Analysis
The hand over of political power to a fifth generation leadership is being managed behind the scenes so that it appears to pass off smoothly, and so that the new elite is configured to ensure the ruling structure holds together in coming years:
- This means trying to forge a consensus on key policy where perspectives diverge.
- It also means putting together a team of leaders that will function well as a collective, with no single figure or narrow alignment appearing to dominate, which would cost the CCP cohesion at the apex of power.
Xi is almost certain to succeed Hu at the head of the party and Li Keqiang to enjoy promotion by political ranking in the CCP ahead of replacing Wen Jiabao as premier in 2013. Other senior positions may have been decided, but there will be scope for jockeying right up to the point of formalisation of the new appointments late next year. High profile figures such as Chongqing party secretary Bo Xilai, Guangdong party secretary Wang Yang and Shanghai party secretary Yu Zhengsheng are in the running (see CHINA: Bo Xilai tests new style of leadership - August 15, 2011see CHINA: Wang waits in the leadership wings - September 4, 2009). One or two less prominent party-political figures, with proven executive expertise, should make it onto the Politburo Standing Committee, including Wang Qishan, currently vice-premier for financial and economic affairs.
Conservatives in a changing environment
Politics will remain highly conservative and reactive next year, the CCP seeking to avoid all unnecessary risks, and to concentrate on the leadership task at hand. Strains within the party can be contained, but those in society at large will continue to erupt. The authorities will respond robustly against all protests and unrest, real or threatened.

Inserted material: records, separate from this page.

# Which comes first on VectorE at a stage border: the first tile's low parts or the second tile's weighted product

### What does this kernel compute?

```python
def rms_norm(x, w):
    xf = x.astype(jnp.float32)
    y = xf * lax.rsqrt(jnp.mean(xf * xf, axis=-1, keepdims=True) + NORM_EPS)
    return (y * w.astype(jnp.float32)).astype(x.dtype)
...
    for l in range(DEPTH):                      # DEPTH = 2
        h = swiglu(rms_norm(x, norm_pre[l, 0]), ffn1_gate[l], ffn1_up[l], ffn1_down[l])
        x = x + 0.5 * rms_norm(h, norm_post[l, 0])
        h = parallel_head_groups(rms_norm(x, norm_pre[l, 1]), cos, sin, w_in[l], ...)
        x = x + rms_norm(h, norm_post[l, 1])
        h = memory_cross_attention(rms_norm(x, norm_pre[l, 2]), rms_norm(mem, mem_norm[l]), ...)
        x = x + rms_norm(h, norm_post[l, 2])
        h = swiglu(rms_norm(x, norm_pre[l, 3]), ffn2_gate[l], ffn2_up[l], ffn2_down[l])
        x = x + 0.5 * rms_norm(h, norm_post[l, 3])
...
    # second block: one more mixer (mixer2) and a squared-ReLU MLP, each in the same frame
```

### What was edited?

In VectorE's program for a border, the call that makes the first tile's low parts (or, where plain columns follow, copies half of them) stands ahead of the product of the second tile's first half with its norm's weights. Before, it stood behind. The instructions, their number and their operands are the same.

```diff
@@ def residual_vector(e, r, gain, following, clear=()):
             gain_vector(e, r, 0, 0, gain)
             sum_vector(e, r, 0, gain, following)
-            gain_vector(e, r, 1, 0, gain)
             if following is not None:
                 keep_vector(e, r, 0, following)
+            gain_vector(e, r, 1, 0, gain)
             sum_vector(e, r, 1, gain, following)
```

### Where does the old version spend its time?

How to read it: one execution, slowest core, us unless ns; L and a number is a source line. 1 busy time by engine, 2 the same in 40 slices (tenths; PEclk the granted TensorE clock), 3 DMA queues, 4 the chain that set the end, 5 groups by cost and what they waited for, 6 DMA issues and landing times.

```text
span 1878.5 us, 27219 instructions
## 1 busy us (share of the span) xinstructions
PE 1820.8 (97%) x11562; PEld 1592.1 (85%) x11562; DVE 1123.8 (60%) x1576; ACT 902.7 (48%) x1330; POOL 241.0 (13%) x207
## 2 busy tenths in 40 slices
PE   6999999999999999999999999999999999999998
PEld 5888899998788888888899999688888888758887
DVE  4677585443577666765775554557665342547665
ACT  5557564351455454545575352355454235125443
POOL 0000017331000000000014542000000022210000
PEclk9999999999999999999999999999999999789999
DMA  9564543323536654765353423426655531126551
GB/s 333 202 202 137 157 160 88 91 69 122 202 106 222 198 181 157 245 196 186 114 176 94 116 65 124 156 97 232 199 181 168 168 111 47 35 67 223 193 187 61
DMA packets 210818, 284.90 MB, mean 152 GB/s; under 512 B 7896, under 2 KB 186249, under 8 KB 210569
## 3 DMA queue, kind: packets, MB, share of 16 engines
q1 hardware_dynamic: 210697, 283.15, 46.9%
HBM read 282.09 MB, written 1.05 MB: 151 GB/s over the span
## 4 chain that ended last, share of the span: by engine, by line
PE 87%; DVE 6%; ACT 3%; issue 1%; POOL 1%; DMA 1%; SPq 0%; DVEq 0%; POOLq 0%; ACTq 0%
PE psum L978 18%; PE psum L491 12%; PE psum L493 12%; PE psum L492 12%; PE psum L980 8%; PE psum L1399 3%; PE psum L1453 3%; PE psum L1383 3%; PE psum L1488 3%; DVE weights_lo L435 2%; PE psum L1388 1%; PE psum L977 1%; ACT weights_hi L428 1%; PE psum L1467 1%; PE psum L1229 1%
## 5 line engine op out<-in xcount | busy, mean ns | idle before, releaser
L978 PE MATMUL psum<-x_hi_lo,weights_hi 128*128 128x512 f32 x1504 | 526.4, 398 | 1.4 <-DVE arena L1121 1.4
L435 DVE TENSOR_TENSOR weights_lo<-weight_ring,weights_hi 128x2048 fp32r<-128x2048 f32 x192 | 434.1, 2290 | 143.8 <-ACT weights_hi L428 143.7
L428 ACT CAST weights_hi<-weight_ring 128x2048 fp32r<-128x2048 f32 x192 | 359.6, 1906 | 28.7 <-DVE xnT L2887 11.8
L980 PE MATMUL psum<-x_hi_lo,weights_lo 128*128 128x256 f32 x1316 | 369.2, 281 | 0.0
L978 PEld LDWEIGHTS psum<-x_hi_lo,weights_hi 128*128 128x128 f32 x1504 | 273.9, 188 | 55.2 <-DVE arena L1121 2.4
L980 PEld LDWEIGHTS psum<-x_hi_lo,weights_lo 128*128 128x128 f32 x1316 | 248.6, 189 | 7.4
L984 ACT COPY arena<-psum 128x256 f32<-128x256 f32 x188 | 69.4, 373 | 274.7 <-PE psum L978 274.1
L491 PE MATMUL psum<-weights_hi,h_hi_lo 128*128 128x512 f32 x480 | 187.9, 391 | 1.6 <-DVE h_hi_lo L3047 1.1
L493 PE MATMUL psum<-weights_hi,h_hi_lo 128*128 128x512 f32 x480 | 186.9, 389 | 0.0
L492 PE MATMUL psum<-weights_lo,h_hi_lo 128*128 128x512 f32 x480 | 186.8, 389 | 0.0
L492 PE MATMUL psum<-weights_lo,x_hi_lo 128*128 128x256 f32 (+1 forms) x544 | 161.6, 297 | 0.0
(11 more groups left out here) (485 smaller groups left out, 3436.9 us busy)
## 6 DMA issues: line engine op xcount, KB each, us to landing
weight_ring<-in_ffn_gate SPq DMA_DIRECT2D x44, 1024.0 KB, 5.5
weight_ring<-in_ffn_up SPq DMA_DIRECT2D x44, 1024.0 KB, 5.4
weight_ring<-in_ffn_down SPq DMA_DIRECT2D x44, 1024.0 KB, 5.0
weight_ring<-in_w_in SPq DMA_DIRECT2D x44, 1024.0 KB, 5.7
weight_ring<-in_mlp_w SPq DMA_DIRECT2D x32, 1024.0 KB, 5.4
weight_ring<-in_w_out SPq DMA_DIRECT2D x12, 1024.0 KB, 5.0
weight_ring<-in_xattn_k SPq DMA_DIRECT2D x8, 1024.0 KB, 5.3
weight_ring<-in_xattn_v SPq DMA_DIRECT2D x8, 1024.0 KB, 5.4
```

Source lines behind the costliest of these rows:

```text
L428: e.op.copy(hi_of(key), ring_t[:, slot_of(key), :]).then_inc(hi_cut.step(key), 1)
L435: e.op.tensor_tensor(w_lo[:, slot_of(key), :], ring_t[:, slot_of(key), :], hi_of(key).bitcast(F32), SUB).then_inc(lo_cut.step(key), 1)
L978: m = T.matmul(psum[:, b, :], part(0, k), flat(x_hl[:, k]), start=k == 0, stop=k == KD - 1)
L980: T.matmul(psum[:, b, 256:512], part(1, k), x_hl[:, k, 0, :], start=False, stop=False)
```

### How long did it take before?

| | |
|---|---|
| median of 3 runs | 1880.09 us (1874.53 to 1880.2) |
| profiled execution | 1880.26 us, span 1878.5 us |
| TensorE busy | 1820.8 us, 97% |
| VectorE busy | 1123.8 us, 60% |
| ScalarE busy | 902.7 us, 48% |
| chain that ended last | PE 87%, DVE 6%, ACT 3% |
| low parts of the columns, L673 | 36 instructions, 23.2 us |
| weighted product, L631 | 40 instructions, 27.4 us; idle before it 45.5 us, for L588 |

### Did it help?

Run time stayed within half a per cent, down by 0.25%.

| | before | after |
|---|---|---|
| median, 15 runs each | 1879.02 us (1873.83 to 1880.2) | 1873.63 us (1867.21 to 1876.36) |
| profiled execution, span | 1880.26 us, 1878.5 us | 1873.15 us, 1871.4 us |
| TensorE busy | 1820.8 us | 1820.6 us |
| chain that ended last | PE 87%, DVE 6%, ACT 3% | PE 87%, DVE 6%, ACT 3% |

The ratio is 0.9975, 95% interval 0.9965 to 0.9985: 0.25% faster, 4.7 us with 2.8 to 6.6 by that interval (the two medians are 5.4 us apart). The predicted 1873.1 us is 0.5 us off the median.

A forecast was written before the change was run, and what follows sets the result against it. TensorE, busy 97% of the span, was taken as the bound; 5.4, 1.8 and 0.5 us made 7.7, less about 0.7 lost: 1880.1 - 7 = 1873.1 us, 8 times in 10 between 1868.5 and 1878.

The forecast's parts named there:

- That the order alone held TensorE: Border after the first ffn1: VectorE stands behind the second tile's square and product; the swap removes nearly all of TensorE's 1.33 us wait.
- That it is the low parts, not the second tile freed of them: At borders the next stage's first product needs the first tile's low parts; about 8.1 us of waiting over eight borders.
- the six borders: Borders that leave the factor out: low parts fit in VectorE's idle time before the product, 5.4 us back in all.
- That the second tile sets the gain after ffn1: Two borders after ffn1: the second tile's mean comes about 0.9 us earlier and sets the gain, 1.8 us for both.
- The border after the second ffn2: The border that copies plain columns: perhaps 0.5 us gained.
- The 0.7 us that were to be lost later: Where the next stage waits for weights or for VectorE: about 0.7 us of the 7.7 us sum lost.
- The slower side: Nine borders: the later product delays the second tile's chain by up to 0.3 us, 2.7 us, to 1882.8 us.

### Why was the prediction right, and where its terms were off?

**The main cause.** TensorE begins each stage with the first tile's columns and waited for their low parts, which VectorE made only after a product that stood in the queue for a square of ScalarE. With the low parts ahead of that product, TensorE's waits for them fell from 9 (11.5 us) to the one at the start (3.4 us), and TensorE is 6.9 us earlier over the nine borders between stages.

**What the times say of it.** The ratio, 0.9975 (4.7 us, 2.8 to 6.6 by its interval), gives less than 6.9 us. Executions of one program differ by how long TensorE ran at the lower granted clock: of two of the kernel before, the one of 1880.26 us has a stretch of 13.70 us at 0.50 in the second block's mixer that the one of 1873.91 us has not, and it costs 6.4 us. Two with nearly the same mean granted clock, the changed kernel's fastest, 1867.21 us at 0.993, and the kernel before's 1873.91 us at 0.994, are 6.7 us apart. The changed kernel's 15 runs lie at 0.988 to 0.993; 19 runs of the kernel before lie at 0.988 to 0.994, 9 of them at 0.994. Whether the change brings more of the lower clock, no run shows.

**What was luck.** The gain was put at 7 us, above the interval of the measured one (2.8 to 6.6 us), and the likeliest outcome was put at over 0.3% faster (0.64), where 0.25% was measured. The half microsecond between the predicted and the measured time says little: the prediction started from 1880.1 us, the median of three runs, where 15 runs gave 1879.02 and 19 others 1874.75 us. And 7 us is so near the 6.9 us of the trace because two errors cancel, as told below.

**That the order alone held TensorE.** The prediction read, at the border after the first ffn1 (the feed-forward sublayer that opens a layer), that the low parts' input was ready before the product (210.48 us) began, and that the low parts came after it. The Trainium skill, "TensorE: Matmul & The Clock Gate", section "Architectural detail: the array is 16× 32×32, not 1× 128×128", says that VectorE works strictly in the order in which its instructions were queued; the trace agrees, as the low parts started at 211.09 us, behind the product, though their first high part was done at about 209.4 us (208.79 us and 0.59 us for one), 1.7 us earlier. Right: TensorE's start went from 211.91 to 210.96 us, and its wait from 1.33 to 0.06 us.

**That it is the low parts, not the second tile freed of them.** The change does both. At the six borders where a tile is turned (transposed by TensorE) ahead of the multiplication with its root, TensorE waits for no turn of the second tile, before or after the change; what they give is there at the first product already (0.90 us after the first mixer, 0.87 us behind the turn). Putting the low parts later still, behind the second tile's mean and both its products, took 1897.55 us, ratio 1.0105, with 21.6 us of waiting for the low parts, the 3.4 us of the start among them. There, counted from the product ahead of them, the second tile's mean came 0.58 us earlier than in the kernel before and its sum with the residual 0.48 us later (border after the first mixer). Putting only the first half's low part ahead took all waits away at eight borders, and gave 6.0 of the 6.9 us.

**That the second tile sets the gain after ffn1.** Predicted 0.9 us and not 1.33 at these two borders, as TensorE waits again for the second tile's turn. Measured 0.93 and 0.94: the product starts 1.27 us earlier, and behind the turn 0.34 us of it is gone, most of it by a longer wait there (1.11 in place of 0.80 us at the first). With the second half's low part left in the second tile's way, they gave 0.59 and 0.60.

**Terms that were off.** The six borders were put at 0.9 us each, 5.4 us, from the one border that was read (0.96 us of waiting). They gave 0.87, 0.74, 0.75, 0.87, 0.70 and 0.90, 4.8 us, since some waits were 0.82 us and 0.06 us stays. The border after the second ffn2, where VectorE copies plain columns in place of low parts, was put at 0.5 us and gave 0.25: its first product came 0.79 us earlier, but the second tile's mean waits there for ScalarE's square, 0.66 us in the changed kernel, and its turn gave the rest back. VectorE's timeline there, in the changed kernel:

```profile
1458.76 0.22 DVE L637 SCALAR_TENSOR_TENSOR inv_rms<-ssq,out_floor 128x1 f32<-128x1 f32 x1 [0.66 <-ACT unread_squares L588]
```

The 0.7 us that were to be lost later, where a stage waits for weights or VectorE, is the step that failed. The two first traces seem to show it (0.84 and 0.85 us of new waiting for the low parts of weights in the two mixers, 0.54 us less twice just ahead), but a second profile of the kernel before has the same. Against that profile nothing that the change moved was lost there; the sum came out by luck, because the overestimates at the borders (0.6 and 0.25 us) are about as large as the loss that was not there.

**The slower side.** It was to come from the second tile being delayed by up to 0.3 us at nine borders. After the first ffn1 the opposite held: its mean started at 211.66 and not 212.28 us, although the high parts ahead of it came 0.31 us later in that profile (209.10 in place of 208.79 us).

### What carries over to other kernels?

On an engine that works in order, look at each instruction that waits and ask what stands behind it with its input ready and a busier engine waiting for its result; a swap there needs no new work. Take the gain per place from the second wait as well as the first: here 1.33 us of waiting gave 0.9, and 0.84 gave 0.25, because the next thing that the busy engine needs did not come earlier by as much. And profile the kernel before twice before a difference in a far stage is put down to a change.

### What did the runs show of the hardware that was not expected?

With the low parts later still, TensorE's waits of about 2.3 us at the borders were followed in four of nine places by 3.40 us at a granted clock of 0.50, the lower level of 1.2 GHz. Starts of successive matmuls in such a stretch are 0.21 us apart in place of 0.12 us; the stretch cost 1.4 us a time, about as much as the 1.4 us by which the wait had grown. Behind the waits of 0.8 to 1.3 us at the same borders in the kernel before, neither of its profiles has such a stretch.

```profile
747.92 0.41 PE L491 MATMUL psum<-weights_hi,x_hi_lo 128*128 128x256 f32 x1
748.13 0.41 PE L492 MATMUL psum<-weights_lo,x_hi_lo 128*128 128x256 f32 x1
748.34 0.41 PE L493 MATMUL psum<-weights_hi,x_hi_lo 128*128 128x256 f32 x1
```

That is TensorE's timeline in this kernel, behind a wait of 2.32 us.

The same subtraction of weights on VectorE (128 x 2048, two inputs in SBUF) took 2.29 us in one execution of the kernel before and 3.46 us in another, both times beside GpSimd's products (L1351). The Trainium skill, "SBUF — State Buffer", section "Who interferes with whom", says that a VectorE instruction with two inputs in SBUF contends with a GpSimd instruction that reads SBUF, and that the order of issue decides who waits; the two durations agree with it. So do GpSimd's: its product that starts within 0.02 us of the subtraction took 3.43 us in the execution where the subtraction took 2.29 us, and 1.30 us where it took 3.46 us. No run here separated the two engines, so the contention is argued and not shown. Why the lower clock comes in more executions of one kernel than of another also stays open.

The October CCP Central Committee plenum decided to focus on 'socialist culture' as a policy priority, which suggests a tightening of control over internet and media content, and a continuing drive to shape the narrative of perceptions of China at home and abroad. Beijing will be at pains to characterise the overthrow of authoritarian regimes and promotion of democracy in the Middle East and North Africa -- and putative change nearer to home in Burma -- as irrelevancies for a China that under CCP rule is correctly managed in the best interests of its people.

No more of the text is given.